|Tom Cannavan's wine-pages.com|
Liv-Ex Market Report
by Liv-ex.com, July 2009
July saw share indices around the world post some heady gains, with confidence finally returning to the financial sector. Price movements in the fine wine market were less spectacular, although morale continues to slowly build. Top Bordeaux is leading the way, with the bid offer spreads tightening and prices edging up as a result. All sectors of the market contributed to trading, with Asia seemingly the main driver. The steady rise of the Liv-ex 100 Fine Wine Index continued, gaining 0.6% to 215.6 by month end. The strength in top Bordeaux, however, is arguably better demonstrated by the Liv-ex Claret Chip Index (top-scoring First Growths only) which saw a 1.5% rise in July. (See www.liv-ex.com for details or find the Liv-ex 100 on Bloomberg: see index code LIVX100.)
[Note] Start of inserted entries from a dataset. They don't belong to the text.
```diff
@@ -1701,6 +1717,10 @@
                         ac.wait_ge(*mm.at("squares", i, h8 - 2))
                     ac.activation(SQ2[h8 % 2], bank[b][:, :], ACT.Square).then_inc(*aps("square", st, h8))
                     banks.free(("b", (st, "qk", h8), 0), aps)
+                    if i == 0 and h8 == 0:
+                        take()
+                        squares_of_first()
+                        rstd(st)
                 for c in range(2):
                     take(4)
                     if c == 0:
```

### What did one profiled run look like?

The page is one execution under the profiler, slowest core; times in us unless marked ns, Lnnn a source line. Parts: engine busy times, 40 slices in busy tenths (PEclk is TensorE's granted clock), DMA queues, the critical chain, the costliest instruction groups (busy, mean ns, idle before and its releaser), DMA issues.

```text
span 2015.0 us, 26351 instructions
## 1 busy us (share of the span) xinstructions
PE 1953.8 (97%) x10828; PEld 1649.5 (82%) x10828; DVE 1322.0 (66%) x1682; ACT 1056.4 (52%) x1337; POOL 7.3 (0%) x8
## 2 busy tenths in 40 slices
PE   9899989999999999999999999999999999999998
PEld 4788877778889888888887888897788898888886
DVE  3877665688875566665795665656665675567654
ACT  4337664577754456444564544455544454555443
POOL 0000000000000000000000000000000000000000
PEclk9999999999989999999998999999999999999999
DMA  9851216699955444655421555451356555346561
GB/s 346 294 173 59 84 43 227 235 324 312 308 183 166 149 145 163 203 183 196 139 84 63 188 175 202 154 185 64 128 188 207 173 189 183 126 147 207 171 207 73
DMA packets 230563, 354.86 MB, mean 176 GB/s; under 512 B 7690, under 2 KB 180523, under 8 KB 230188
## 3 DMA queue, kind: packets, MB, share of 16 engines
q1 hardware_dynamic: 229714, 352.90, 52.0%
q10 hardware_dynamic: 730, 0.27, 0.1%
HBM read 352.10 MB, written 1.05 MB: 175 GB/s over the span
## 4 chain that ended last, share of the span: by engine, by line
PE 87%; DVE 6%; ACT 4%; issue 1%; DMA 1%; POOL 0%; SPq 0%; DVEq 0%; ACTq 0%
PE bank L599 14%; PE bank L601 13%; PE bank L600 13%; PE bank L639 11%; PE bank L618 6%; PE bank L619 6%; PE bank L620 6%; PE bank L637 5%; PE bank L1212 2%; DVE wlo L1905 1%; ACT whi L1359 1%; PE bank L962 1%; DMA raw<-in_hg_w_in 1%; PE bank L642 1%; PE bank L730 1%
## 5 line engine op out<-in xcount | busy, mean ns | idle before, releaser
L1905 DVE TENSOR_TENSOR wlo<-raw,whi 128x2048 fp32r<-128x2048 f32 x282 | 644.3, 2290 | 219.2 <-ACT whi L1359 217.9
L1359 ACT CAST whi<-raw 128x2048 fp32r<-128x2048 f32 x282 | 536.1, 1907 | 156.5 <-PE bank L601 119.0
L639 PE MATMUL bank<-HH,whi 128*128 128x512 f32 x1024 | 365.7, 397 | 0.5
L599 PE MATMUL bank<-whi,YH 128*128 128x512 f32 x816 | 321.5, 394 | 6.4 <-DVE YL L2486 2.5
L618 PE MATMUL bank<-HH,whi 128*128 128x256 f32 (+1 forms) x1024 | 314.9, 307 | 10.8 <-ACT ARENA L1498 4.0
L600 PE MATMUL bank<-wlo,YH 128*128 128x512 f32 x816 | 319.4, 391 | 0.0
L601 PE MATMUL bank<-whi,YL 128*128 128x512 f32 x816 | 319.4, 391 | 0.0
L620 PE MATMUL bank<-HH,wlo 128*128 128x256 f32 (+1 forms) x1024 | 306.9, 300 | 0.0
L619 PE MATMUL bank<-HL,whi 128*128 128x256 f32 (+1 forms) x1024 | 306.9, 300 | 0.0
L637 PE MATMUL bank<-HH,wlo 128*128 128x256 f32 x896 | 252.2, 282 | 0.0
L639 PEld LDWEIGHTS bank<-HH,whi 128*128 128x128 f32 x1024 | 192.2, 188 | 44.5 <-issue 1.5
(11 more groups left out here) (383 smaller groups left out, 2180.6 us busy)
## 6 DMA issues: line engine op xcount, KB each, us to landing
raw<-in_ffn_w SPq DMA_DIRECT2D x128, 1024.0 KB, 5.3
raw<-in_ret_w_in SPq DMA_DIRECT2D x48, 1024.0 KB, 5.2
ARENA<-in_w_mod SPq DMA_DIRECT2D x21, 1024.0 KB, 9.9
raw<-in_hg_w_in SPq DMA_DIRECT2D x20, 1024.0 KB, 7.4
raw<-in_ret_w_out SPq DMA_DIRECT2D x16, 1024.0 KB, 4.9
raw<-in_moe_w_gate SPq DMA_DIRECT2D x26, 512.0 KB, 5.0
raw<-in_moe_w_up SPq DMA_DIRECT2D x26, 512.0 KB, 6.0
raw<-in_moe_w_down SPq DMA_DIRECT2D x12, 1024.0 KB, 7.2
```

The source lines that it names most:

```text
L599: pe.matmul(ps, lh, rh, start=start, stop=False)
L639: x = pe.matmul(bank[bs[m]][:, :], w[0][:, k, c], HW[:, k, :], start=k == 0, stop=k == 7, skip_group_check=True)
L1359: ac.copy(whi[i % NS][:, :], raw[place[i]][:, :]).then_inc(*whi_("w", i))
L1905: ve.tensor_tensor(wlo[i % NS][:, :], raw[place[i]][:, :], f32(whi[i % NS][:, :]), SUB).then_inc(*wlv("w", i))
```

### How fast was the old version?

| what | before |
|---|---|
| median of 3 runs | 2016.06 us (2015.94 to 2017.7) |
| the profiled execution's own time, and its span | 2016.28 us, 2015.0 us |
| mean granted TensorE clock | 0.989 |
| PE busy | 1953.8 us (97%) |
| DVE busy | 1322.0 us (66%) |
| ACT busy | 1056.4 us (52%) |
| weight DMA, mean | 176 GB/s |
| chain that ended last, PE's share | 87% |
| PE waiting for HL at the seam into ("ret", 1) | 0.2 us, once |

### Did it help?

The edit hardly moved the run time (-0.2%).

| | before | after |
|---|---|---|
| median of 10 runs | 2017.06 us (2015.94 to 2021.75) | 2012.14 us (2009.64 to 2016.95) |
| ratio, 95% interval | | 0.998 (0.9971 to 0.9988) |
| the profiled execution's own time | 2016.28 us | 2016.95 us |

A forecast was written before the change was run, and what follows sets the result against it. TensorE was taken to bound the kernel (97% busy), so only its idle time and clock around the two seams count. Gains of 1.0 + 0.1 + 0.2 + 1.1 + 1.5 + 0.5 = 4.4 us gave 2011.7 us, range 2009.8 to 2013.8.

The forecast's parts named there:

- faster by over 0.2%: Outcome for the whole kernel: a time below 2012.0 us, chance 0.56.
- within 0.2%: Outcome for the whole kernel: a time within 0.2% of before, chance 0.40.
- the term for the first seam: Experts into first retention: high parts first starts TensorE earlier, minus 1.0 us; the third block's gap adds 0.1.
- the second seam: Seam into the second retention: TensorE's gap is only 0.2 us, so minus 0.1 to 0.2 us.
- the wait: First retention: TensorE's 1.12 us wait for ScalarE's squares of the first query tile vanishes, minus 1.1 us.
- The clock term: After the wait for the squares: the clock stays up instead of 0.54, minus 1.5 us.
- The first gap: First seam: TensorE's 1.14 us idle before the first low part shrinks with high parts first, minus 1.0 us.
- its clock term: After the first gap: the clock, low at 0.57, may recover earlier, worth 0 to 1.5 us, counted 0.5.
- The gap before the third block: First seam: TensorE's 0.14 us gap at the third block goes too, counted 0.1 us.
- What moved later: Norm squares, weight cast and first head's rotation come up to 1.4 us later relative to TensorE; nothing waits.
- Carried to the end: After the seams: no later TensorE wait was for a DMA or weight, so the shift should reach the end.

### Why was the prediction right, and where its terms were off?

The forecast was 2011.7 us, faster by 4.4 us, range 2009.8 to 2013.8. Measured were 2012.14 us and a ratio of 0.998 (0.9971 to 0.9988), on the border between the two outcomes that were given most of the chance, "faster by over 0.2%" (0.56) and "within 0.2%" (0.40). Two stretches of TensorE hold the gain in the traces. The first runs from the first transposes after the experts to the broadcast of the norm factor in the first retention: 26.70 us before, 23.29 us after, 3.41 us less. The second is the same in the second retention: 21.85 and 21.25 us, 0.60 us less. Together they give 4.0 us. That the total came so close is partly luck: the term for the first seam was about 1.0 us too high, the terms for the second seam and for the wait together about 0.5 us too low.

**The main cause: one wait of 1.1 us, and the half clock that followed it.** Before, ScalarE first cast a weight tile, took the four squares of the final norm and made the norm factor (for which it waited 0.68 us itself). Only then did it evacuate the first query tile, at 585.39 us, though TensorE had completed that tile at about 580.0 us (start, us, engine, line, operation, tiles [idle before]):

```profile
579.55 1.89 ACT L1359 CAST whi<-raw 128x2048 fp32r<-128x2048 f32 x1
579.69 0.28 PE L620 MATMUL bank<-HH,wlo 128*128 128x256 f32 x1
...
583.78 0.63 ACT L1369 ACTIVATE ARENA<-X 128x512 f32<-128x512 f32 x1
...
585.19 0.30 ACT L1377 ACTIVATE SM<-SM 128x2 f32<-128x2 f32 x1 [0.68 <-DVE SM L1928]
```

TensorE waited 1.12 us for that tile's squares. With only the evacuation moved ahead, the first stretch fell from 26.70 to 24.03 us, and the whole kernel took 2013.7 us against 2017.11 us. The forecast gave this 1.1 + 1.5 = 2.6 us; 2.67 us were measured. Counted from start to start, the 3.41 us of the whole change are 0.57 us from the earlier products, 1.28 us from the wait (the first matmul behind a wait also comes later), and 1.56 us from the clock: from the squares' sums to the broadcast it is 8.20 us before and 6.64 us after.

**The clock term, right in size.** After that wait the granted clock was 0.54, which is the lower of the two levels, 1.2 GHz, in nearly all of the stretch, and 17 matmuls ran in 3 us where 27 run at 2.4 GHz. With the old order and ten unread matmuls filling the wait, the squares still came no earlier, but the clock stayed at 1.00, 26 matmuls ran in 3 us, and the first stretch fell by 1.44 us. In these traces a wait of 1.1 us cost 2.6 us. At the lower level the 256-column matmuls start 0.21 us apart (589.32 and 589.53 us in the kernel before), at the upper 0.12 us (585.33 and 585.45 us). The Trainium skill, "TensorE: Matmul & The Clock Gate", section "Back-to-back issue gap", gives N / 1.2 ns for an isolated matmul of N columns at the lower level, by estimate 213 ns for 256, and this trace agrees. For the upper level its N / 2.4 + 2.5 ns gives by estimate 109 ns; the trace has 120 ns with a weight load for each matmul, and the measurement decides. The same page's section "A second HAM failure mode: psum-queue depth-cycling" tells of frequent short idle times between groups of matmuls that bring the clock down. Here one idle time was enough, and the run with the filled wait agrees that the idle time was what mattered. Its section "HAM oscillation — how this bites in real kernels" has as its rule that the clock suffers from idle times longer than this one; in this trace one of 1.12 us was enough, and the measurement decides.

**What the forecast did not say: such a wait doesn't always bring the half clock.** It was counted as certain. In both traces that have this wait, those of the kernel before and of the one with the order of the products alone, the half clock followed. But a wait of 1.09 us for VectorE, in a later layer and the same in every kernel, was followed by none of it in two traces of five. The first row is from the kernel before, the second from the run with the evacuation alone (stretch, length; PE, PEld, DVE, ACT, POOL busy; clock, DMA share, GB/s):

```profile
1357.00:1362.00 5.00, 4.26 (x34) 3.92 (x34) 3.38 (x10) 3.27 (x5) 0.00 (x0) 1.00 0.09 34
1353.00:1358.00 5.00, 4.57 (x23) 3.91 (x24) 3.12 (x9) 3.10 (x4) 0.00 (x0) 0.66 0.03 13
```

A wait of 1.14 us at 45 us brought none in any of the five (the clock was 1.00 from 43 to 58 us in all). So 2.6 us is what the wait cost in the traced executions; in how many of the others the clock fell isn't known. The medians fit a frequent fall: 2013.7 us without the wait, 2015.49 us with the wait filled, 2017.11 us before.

July saw Bordeaux dominate the exchange, with its share of turnover nudging above the 92% mark for the second time this year. The top vintage was 1996, at 22% of Bordeaux trade, which was boosted by strong availability of a number of First Growths. The 2008 vintage also continued to trade well, taking 12% of trade, closely followed by 2003, at 10%. The 2005 vintage, which has been a top performer in recent months, fell back slightly to 7%. There was little action occurring elsewhere, with Champagne, in particular, continuing to perform poorly; it seems the appetite for top sparklers is yet to catch up with the stock market rally.
(more analysis in the full report)
The trend among the wines showing some upside is clear – Lafite from almost all vintages is back on the move. The question: will it bring other top Bordeaux wines with it? So far that remains uncertain, although wellpriced Bordeaux from a decent vintage usually finds ready demand. The bottom half of the table once again points to some softness in prices for the top wines of the Rhone. The prices of 2006 Bordeaux continue to edge lower – with even Lafite showing softness.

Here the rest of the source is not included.